** Opening Records to process block **
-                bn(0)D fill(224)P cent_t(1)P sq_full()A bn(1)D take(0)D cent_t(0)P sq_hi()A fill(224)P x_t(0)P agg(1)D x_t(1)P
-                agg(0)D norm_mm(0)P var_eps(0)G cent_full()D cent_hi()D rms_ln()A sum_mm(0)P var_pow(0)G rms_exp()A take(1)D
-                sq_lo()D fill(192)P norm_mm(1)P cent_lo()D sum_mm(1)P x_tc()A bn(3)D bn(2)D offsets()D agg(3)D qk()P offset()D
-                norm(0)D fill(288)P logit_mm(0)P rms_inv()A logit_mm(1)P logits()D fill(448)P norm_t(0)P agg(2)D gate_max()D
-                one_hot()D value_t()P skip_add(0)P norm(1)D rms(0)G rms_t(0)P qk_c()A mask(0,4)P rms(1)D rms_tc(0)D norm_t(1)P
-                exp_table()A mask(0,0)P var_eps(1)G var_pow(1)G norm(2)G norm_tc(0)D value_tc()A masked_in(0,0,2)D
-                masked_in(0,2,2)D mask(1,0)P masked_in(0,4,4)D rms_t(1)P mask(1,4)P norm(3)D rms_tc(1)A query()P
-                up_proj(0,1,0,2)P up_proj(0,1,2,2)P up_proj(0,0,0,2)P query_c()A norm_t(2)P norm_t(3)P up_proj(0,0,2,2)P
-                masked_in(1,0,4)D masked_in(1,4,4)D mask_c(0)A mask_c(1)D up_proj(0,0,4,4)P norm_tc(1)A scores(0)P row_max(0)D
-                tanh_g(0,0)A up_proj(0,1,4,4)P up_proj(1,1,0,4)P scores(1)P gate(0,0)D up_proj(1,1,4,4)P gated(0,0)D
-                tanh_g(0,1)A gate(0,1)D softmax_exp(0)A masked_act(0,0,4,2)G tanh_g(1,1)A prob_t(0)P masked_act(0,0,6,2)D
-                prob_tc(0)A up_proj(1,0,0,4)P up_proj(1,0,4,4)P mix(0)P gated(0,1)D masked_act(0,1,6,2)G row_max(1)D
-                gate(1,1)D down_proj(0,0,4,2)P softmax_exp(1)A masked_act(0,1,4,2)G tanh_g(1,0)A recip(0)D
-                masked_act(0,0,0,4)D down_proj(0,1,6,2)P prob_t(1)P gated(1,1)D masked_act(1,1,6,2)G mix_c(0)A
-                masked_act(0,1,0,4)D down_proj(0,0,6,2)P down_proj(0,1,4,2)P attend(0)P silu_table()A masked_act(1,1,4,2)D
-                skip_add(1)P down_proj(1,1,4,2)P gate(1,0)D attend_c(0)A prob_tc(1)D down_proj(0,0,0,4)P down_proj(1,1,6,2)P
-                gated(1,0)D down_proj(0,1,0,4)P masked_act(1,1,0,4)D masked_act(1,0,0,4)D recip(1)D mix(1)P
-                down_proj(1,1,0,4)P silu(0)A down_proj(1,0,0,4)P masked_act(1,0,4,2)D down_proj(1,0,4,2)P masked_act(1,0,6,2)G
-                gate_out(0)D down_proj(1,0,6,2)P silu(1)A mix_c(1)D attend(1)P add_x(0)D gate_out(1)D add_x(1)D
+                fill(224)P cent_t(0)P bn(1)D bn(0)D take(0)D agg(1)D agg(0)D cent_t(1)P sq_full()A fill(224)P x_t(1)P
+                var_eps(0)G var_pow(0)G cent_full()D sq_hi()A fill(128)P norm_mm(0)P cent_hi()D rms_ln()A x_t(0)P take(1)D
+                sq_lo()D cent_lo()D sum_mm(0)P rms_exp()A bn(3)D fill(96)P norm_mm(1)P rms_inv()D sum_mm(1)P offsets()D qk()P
** Closing Records to process block **
Give the lines again, exactly as they stand, from the beginning of the data through the line with "agg(3)D qk()P offset()D".

# Output below
-                bn(0)D fill(224)P cent_t(1)P sq_full()A bn(1)D take(0)D cent_t(0)P sq_hi()A fill(224)P x_t(0)P agg(1)D x_t(1)P
-                agg(0)D norm_mm(0)P var_eps(0)G cent_full()D cent_hi()D rms_ln()A sum_mm(0)P var_pow(0)G rms_exp()A take(1)D
-                sq_lo()D fill(192)P norm_mm(1)P cent_lo()D sum_mm(1)P x_tc()A bn(3)D bn(2)D offsets()D agg(3)D qk()P offset()D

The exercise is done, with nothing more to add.